■ **Directions for this task**:
Which of the lines in the records below hold the string "nothing"? Copy every one of them.

::::::::

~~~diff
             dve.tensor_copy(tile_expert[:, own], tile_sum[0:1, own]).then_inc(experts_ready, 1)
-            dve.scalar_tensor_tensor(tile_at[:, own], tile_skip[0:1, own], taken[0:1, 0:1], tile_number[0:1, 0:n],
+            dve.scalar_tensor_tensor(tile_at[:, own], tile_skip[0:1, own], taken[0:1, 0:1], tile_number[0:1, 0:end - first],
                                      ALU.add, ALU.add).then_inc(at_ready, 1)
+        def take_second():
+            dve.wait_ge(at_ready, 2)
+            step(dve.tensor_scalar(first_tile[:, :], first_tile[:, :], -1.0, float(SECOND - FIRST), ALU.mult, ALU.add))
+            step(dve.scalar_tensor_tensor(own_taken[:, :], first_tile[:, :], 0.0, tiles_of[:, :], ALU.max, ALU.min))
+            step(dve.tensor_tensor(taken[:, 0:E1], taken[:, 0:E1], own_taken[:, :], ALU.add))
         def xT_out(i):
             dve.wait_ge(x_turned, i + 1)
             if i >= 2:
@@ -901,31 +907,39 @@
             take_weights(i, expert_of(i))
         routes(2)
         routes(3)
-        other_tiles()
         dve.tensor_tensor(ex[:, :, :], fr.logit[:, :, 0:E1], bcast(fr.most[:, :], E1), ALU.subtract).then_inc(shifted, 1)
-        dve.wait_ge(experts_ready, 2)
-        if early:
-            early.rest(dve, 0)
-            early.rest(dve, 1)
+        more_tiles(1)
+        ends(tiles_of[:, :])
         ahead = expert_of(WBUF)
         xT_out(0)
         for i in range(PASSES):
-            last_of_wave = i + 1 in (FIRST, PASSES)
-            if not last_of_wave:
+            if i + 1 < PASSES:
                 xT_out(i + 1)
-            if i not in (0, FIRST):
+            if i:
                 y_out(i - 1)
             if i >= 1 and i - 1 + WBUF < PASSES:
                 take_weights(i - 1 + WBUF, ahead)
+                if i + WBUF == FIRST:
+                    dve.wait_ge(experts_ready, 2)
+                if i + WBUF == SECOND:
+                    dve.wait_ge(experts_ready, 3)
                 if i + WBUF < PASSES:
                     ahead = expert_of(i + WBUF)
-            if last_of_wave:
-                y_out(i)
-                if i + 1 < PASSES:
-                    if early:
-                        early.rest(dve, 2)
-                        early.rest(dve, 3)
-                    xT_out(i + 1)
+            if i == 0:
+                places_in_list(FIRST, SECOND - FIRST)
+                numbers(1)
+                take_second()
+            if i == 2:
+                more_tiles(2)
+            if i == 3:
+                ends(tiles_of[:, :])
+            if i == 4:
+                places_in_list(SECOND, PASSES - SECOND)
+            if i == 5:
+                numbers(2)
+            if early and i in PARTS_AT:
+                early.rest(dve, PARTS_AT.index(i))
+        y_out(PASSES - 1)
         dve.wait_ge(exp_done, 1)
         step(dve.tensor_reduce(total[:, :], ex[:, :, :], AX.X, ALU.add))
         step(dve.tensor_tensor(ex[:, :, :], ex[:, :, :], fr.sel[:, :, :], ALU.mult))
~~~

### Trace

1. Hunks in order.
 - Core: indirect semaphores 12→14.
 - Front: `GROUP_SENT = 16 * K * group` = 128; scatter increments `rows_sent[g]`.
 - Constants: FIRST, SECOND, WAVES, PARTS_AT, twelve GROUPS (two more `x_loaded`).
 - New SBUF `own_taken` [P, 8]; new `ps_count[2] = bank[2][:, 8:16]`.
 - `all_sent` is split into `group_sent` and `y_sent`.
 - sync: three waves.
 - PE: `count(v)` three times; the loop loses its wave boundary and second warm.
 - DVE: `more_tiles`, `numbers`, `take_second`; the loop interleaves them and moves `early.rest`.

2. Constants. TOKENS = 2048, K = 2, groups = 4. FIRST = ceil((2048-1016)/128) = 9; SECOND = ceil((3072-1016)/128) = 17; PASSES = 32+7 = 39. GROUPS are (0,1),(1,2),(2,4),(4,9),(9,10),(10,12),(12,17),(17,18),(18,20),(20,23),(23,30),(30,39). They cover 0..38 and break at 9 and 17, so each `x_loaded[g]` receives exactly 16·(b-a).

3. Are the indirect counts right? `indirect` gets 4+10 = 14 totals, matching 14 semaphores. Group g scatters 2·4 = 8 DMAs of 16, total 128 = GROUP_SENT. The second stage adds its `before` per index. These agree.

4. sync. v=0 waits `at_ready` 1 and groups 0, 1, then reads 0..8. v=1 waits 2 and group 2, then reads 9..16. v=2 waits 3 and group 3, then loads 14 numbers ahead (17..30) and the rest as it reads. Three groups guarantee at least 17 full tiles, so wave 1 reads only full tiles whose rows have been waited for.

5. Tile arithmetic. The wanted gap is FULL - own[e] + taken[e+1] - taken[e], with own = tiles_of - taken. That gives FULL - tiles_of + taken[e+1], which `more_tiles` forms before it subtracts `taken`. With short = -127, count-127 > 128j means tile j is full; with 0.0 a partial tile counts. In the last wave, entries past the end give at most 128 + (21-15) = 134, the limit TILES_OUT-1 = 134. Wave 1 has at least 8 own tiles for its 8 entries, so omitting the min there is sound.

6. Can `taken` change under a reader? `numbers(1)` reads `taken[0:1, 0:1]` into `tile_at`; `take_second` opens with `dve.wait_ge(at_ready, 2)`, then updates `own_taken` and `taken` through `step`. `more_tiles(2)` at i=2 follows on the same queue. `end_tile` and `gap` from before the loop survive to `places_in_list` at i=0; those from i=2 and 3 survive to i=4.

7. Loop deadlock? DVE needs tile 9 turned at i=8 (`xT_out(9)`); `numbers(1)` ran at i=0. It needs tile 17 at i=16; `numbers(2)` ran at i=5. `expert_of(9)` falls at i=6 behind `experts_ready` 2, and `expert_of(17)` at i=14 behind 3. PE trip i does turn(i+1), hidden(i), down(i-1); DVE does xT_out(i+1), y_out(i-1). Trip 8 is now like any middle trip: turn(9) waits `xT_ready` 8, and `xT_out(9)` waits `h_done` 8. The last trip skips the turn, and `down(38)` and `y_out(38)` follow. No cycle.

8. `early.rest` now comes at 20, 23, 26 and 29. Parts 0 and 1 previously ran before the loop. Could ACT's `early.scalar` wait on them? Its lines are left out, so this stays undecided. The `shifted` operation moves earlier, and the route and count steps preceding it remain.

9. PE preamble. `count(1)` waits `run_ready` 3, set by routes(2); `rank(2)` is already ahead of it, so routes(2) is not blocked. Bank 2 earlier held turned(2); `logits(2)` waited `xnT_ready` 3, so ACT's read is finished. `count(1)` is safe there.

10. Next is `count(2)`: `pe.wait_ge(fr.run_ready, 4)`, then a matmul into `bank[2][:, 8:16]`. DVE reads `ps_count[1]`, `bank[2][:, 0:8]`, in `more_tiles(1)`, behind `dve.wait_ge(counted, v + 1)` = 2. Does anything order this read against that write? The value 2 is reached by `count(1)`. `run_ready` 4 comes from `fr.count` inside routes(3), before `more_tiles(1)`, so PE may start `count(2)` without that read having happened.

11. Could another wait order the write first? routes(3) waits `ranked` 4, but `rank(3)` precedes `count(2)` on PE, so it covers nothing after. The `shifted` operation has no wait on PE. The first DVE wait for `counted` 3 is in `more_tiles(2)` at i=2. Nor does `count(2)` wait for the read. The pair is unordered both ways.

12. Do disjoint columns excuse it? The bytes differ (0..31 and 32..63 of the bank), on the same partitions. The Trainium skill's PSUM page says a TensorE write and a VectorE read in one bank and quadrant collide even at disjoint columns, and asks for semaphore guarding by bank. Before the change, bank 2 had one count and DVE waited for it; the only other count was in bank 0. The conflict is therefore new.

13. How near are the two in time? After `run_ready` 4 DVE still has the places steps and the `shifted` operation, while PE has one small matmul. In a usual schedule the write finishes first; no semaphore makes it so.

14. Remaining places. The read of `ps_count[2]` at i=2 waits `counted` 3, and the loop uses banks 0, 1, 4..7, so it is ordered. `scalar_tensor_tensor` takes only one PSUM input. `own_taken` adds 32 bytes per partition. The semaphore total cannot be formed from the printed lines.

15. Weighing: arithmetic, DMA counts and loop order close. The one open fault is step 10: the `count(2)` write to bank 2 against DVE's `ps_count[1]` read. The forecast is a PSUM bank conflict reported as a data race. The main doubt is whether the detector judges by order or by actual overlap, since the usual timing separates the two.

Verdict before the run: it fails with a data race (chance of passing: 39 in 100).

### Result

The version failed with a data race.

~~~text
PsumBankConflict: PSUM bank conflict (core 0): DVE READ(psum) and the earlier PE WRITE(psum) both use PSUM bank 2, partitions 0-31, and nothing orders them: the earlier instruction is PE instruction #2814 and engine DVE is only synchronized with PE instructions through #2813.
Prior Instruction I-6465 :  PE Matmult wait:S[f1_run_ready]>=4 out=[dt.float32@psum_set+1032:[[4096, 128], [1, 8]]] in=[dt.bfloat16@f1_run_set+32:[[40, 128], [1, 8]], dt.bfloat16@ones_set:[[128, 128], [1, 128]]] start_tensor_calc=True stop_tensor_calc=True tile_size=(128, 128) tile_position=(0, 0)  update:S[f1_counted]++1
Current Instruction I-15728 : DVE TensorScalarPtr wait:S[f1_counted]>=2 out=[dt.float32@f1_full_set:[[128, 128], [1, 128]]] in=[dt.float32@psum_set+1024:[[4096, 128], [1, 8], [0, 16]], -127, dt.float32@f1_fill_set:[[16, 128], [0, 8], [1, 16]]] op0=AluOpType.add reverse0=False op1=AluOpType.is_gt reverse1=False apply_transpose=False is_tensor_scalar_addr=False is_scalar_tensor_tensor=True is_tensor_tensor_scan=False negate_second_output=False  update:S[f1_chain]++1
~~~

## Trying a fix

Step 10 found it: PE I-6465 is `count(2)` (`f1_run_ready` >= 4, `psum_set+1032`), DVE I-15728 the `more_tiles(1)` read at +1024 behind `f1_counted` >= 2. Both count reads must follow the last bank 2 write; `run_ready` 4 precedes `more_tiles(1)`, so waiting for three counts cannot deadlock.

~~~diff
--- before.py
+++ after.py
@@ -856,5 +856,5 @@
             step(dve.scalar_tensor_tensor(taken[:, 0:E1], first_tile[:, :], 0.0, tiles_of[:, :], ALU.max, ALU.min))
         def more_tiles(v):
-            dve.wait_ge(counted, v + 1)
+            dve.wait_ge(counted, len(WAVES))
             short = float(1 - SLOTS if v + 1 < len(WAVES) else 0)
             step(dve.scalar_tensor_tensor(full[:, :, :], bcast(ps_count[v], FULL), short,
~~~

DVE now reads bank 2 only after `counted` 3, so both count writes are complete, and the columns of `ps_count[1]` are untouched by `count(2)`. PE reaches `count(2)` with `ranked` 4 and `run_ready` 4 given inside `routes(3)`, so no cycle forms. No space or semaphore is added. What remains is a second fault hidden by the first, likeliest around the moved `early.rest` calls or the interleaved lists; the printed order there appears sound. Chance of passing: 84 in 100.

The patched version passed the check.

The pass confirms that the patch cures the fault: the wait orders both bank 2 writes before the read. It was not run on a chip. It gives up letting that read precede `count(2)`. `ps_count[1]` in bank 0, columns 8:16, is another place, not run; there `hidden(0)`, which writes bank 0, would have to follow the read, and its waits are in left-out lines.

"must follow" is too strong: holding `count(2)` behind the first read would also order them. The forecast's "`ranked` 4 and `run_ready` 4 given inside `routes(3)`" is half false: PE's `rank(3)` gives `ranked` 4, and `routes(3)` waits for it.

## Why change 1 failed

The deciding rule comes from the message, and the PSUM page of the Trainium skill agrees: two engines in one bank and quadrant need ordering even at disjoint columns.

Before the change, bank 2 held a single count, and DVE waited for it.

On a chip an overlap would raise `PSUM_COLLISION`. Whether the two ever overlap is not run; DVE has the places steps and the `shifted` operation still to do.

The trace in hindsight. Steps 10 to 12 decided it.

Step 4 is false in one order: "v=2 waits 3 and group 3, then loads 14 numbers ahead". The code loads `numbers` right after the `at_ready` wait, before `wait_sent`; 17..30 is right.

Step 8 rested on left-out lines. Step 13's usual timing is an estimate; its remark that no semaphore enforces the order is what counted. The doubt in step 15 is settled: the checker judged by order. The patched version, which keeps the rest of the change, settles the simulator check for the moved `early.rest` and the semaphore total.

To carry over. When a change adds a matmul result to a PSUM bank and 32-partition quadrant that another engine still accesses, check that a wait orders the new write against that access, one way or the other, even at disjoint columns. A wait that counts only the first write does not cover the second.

::::::::

■ **Answer space**:
11. Could another wait order the write first? routes(3) waits `ranked` 4, but `rank(3)` precedes `count(2)` on PE, so it covers nothing after. The `shifted` operation has no wait on PE. The first DVE wait for `counted` 3 is in `more_tiles(2)` at i=2. Nor does `count(2)` wait for the read. The pair is unordered both ways.
PsumBankConflict: PSUM bank conflict (core 0): DVE READ(psum) and the earlier PE WRITE(psum) both use PSUM bank 2, partitions 0-31, and nothing orders them: the earlier instruction is PE instruction #2814 and engine DVE is only synchronized with PE instructions through #2813.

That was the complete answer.